The console builds per-site masks by sweeping the horizon against real terrain when a Cesium ion terrain token is configured, and precomputes the result so the mask renders instantly on focus. Without a terrain token, it falls back to a synthetic horizon profile and labels it as synthetic; the console never presents a guessed mask as measured terrain. The mask appears two ways:
- On the globe, as a horizon ring around the site during gateway focus.
- On the entity card, as an azimuth-elevation plot you can read pass geometry against.

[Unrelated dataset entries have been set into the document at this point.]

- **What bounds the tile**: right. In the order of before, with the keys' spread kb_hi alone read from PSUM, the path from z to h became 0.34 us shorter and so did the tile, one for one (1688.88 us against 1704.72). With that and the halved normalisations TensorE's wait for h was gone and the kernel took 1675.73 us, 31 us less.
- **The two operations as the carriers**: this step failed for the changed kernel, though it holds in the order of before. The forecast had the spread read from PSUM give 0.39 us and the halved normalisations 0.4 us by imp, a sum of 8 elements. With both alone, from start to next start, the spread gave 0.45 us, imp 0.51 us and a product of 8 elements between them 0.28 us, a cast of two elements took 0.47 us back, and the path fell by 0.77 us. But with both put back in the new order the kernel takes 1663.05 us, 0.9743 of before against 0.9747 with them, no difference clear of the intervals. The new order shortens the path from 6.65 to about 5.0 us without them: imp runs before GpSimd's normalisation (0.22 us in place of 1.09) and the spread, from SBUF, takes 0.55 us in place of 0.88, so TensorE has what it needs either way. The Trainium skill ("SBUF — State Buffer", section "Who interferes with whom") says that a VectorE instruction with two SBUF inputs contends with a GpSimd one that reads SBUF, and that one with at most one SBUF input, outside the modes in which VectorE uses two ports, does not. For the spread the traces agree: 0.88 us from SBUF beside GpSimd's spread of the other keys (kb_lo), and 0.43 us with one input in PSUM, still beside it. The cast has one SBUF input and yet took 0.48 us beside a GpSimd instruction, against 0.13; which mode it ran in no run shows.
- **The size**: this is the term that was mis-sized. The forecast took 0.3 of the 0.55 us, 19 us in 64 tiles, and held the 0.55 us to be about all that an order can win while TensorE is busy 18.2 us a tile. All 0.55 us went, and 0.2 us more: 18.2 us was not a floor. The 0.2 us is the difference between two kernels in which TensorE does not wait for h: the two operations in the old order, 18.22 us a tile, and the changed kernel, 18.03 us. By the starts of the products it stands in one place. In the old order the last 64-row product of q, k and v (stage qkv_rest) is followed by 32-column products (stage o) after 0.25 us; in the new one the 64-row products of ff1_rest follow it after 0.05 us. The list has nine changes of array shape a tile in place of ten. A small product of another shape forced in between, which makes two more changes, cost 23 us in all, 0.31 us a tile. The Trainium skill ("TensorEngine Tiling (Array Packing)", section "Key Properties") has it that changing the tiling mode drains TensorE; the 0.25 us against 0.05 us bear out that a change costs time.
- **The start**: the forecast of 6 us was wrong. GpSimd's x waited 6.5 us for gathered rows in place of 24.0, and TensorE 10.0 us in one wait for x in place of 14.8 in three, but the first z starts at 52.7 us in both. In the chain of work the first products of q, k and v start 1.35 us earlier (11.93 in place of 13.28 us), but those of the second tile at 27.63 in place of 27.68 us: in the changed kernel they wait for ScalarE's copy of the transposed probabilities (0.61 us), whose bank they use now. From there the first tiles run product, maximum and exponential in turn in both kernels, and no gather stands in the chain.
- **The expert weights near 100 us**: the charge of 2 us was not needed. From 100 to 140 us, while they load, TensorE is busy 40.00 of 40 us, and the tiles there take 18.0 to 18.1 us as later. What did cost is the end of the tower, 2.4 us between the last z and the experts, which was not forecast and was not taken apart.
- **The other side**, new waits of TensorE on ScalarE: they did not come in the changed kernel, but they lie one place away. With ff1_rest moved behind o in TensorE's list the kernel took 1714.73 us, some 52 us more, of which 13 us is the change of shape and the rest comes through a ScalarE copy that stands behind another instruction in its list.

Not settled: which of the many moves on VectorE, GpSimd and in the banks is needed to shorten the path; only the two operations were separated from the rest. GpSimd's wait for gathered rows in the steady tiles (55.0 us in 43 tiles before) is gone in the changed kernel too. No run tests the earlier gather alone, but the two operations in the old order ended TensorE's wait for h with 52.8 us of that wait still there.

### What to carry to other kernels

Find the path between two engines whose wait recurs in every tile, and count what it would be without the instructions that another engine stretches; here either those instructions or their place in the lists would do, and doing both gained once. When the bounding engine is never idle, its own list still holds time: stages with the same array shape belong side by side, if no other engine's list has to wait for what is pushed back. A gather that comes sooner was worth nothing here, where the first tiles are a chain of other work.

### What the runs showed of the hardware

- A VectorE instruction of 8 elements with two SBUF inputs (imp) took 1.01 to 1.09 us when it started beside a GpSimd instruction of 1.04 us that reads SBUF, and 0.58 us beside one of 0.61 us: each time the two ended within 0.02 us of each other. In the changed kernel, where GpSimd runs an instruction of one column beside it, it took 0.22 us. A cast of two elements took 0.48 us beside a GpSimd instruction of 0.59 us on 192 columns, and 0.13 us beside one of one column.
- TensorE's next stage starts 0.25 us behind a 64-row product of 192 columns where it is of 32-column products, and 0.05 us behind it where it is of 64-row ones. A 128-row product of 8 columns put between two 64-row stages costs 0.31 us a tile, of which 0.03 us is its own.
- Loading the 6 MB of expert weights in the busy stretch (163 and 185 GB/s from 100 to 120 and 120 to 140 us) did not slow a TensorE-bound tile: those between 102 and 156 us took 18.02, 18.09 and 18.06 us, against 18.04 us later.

Masks feed pass prediction and coverage scoring, so a mountain to the north shows up as shorter northern passes in the schedule, not just as scenery.
Feeder links
Feeder links connect gateways to satellites over Ka band. The console synthesizes feeder link geometry from feasibility rules rather than trusting topology alone: a link requires at least 10 degrees of elevation at the site and a slant range within roughly 4200 km. Links carry utilization, capacity, latency, SNR, and margin from telemetry where it exists, and the predictions panel forecasts SNR for them.

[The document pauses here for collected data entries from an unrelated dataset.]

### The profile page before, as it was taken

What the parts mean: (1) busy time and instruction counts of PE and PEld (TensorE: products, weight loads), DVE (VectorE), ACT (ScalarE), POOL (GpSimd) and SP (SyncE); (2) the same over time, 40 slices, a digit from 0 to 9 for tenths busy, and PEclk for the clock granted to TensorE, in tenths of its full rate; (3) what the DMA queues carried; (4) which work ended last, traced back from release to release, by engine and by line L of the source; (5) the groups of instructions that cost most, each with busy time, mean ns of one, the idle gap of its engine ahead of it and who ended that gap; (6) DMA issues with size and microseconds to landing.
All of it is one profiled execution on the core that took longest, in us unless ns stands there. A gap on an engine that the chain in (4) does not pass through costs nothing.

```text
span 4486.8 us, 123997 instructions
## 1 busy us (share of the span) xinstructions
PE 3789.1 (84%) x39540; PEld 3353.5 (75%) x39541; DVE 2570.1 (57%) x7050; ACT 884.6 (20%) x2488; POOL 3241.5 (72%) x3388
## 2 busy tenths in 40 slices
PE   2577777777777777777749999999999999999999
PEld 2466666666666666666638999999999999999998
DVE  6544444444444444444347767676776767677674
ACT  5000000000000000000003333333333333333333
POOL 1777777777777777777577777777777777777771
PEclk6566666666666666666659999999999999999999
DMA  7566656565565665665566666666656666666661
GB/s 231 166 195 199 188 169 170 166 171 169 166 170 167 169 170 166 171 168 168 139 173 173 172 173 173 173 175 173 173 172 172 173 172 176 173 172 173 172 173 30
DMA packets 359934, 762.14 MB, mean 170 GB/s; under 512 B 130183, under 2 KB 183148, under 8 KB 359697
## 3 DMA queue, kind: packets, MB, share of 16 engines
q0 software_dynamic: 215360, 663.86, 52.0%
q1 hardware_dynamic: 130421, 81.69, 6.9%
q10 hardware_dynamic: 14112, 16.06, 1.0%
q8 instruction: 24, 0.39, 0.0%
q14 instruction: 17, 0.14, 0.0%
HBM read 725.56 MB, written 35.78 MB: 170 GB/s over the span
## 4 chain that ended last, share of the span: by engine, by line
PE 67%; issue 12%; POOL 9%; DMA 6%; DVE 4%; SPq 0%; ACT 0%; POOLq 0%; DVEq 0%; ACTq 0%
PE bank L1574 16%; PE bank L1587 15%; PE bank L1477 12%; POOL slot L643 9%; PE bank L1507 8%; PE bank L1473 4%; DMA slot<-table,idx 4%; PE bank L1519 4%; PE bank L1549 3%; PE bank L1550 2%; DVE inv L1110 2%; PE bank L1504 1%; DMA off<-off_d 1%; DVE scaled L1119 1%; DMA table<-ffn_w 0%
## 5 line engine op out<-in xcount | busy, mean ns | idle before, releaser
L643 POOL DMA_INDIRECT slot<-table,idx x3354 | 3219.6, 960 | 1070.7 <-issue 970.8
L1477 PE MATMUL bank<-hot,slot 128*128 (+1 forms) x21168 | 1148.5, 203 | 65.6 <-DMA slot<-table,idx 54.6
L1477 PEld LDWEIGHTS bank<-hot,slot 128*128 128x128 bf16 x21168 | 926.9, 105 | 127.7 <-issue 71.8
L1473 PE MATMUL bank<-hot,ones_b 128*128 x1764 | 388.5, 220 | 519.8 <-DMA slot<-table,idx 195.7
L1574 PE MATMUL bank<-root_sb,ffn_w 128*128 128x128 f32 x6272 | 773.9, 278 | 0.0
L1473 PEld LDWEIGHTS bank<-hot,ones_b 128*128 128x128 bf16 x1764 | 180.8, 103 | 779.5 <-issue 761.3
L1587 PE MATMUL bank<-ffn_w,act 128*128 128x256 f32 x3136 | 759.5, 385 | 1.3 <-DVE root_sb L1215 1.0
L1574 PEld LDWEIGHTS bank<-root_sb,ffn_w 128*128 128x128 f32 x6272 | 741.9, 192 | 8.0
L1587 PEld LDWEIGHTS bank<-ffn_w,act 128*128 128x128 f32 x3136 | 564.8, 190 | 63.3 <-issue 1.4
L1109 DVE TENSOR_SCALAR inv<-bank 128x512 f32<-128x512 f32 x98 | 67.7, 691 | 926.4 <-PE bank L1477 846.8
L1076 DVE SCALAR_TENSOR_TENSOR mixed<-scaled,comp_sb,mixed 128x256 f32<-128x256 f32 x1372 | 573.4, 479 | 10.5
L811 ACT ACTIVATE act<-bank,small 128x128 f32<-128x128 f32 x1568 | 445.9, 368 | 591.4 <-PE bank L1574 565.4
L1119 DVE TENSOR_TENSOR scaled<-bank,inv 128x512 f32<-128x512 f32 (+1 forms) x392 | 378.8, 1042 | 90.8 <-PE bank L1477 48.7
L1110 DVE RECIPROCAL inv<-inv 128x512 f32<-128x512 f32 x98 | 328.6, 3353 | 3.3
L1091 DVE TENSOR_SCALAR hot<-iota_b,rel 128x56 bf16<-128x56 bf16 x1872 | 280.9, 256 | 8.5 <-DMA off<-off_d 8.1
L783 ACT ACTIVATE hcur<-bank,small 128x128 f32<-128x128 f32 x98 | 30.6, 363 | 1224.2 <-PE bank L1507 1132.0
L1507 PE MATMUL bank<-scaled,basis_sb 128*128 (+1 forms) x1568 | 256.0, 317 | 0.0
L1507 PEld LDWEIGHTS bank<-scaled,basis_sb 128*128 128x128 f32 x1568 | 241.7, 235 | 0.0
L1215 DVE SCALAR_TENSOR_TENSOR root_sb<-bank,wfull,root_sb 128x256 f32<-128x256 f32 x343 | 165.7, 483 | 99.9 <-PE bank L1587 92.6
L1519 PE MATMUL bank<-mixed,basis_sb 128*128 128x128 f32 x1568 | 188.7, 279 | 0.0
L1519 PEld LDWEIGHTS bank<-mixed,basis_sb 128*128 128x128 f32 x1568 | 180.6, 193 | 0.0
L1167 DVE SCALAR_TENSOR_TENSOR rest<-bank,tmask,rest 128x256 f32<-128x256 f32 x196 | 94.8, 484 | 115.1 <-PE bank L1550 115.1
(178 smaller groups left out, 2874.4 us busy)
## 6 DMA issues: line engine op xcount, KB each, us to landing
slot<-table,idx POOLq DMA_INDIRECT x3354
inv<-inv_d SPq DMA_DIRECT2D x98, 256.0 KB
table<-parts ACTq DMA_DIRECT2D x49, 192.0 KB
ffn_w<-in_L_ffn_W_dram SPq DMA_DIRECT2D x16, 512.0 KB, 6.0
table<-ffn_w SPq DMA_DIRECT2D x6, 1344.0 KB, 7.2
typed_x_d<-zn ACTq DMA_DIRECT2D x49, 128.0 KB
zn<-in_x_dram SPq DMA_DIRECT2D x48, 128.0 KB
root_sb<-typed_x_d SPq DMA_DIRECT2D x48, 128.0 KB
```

A geometric line is visibility, not connectivity. The console keeps that distinction: link budgets and rain-degraded analyses (see Simulations and scenarios) are what decide whether a visible link actually closes with margin.
The GSaaS catalog
Beyond your own gateways, the console ships a ground-station-as-a-service catalog: provider sites you can display, compare against, and include in siting analyses. Providers are grouped by vendor in the Assets panel:
| Provider | Notes |
|---|---|
| KSAT | Polar-heavy global network |
| AWS Ground Station | Cloud-colocated sites |
| Leaf Space | European-led network |
| SSC | Swedish Space Corporation global sites |
| Atlas Space Operations | US-led network |
| Viasat | Real-Time Earth network |
| RBC Signals | Aggregated multi-site network |
| Skynopy | LEO-focused network |
GSaaS sites are read-only catalog assets: real locations, display and geometry, no telemetry. They shine in candidate comparisons: "compare my Oslo gateway against the nearest three KSAT sites for contact time" scores every site with the same propagated tracks, windows, and masks.
Common workflows
| Task | How |
|---|---|
| Inspect a site | Click the gateway, or search it; the descent brings you to the dressed site |
| Read today's contact plan | Schedule tab on the gateway card |
| Check why low passes underperform | Elevation mask plot; look for terrain-raised azimuths |
| Compare candidate sites | Ask the assistant to compare sites; existing names resolve, new sites take lat/lon |
| Stress a site against rain | Re-run the comparison with a rain rate; clear-sky and degraded numbers report side by side |
| Plan around an outage | Simulate the gateway outage and read re-homed vs orphaned satellites |
Example scenarios
The fjord problem. A new northern site shows consistently shorter passes than its latitude promised. The operator focuses the gateway, and the elevation mask shows the horizon raised to 14 degrees across the northern azimuths by terrain. The pass schedule was already accounting for it; the original siting spreadsheet was not. The team re-runs the candidate comparison including two GSaaS alternatives before committing antennas.
Explaining a rainy-day SLA miss. A customer asks why throughput dipped on Tuesday. The operator seeks the replay to the dip, sees rain clouds over the serving gateway, opens the feeder link's telemetry against its predicted SNR, and exports the before/after comparison into a report showing rain fade, not fleet degradation, as the cause.